We now evaluate calibration for the Cox model: first of all, we
determine summaries of variables for effect and plotting ranges, values
to adjust to, and overall ranges for the dataset Melanom, since this is
required in order to use the R functions developed in the rms
library. In this example, the boostrap resampling of the original
dataset is used to evaluate calibration.
options(datadist='dd')
dd <-datadist(melanom)
dd
## no status days ulc thick sex
## Low:effect 222.0000 1 1525.0000 1 97.0000 1
## Adjust to 469.0000 2 2005.0000 1 194.0000 1
## High:effect 731.0000 3 3042.0000 2 356.0000 2
## Low:prediction 11.0000 1 294.2195 1 32.0000 1
## High:prediction 943.0488 3 4119.2439 2 838.7805 2
## Low 2.0000 1 10.0000 1 10.0000 1
## High 992.0000 3 5565.0000 2 1742.0000 2
##
## Values:
##
## status : 1 2 3
## ulc : 1 2
## sex : 1 2
Then, we re-estimate the Cox model by adding some options useful to fix the time horizon to evaluate calibration, in this case fixed at 2000 days:
mod.cov2 <- cph(Surv(days,status==1)~sex+log(thick)+ulc, data=melanom,x=TRUE , y=TRUE,surv=TRUE,time.inc=2000)
Finally, we use the function calibrate by comparing predicted probabilities from the Cox model with the observed ones estimated by the Kaplan-Meier:
calkm <- calibrate(mod.cov2, u=2000, m=40, cmethod= 'KM', B=200)

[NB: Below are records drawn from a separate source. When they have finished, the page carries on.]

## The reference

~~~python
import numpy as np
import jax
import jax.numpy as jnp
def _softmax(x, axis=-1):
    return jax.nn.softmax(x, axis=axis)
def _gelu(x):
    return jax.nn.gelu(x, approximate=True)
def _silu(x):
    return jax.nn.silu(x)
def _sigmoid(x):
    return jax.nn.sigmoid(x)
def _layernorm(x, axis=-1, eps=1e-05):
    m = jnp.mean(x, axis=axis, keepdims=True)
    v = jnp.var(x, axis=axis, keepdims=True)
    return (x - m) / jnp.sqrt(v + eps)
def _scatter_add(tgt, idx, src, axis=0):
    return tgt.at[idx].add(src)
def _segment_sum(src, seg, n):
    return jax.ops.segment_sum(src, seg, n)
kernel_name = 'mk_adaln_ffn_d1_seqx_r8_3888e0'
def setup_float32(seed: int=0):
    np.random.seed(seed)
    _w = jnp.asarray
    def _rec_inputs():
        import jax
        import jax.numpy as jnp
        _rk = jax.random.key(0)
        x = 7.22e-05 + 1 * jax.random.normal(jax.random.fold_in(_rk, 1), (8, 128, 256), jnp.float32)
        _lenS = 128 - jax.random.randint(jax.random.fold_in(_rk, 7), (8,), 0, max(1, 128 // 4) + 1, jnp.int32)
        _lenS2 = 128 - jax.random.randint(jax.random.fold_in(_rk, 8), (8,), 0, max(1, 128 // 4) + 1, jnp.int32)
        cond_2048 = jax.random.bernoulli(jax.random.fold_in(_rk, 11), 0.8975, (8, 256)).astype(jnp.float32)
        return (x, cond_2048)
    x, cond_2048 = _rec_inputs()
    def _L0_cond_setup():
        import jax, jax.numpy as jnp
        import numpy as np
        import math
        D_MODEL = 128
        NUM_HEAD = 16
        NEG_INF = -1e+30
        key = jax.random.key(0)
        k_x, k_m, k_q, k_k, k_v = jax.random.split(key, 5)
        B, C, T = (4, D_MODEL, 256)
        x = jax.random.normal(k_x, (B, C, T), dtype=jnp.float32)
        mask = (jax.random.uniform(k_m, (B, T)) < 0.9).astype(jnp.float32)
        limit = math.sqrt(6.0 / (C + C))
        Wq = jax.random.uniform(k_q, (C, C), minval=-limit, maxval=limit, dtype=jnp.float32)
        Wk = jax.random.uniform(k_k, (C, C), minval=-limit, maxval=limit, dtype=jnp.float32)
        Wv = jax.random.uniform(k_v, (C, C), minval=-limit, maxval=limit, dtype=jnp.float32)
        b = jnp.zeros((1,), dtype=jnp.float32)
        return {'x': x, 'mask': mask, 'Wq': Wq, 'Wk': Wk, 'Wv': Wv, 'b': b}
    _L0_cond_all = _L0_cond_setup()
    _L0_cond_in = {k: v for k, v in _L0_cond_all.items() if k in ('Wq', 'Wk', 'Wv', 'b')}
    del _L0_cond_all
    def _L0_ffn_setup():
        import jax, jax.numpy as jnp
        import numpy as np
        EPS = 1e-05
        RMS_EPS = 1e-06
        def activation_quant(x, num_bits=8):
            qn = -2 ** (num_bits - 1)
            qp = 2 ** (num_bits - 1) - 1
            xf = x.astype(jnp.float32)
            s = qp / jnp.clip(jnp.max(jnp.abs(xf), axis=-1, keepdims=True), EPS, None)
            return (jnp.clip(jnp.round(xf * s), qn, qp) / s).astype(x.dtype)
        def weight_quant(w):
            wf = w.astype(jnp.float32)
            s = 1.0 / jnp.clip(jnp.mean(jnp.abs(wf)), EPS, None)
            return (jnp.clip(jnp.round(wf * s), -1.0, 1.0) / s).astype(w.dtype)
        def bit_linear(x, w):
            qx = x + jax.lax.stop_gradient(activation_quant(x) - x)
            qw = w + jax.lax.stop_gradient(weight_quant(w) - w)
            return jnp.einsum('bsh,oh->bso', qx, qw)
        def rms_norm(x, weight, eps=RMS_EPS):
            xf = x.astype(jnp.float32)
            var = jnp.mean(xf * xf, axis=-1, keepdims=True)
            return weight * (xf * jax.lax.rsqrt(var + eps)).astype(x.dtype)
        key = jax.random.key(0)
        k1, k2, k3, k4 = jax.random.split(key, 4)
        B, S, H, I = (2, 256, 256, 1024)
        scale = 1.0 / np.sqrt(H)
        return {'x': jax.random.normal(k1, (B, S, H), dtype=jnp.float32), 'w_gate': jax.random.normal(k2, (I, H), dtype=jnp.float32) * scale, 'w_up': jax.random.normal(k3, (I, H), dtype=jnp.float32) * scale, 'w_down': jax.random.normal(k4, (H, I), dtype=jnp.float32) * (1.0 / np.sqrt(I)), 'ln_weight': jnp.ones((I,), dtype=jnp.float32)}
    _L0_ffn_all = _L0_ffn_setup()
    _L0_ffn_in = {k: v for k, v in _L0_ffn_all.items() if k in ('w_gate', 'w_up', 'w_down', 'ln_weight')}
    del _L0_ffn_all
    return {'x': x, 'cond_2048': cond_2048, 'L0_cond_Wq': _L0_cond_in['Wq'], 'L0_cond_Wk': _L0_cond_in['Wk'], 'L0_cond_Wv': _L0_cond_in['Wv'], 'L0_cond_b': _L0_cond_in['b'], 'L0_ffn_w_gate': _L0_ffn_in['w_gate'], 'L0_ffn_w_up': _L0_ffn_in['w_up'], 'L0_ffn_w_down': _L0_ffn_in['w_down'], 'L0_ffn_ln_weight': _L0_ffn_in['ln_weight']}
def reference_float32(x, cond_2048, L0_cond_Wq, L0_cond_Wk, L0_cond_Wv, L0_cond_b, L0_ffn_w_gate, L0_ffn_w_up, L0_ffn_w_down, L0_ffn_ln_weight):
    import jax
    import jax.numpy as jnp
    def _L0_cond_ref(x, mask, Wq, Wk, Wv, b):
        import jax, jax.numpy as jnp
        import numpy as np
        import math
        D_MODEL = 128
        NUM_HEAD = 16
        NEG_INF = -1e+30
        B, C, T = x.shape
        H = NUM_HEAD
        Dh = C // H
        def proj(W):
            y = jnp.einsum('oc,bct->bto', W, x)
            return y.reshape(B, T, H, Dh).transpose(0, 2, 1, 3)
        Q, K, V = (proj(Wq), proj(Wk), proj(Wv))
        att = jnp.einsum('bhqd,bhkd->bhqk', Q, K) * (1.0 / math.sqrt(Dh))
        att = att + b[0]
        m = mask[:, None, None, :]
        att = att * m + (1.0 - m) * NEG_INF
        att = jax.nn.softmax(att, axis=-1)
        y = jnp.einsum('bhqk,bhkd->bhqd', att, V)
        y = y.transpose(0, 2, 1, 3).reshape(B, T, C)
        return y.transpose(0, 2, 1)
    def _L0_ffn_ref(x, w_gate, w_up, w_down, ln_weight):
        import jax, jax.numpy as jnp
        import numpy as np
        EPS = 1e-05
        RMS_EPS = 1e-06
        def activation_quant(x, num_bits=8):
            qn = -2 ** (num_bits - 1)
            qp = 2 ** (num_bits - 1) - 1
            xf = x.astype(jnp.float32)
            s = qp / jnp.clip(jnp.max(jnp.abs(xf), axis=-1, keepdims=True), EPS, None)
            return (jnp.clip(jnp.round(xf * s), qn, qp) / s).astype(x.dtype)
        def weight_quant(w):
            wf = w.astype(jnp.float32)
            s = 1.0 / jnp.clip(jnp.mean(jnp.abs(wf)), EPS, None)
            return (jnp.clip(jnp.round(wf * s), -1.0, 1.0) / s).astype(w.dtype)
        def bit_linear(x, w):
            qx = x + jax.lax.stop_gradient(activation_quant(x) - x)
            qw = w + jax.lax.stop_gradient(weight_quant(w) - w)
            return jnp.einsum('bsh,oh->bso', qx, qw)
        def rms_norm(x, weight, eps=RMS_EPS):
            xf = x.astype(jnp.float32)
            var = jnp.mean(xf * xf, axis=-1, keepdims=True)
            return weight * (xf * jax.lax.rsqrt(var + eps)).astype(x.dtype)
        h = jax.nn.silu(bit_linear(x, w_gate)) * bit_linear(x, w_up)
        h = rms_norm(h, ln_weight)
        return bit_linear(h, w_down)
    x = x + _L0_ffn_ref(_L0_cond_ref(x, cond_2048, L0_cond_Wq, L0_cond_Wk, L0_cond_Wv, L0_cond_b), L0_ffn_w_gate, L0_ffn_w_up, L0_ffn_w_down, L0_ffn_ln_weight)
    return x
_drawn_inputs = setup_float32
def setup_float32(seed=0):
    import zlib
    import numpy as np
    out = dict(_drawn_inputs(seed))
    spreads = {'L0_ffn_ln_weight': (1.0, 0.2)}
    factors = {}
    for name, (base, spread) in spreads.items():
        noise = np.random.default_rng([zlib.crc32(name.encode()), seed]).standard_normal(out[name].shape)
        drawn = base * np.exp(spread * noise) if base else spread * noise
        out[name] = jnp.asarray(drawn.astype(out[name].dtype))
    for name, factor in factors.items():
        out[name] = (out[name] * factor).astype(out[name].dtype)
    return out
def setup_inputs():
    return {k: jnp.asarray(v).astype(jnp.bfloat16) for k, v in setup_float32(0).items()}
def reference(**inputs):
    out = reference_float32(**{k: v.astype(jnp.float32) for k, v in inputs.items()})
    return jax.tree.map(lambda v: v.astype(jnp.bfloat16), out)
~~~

## Using Cox survival estimates at 2000 Days
calkm
## calibrate.cph(fit = mod.cov2, cmethod = "KM", u = 2000, m = 40,
## B = 200)
##
##
## n=205 B=200 u=2000 Day
##
## index.orig training test mean.optimism mean.corrected n
## [1,] 0.01505666 0.017600887 0.028737147 -0.011136260 0.026192916 195
## [2,] 0.01466150 0.007914552 -0.008432073 0.016346625 -0.001685122 200
## [3,] 0.01195721 0.011739626 0.004060550 0.007679076 0.004278131 200
## [4,] -0.01622951 0.005080958 -0.011494079 0.016575037 -0.032804547 200
## [5,] 0.01160306 0.001673813 0.003804451 -0.002130638 0.013733696 200
## mean.predicted KM KM.corrected std.err
## [1,] 0.4394888 0.4545455 0.4656817 0.17797217
## [2,] 0.6603385 0.6750000 0.6586534 0.10971343
## [3,] 0.8233362 0.8352934 0.8276144 0.07384917
## [4,] 0.8978469 0.8816174 0.8650424 0.06477229
## [5,] 0.9396165 0.9512195 0.9533502 0.03536639
plot(calkm, cex.lab=0.7)
Another more general approach to estimating calibration curves for
survival models is to use the flexible adaptive hazard regression
approach (not covered here). For survival models, “predicted” means
predicted survival probability at a single time point, and “observed”
refers to the corresponding Kaplan-Meier survival estimate. The number
of intervals of predicted survival probabilities in which subjects are
ranked depend on the parameter m that correspond to the average
number of subjects in each group evaluated at u-time.
As an internal validation tool, the bootstrap is used to de-bias the
estimates to correct for overfitting, allowing estimation of the
likely future calibration performance of the fitted model.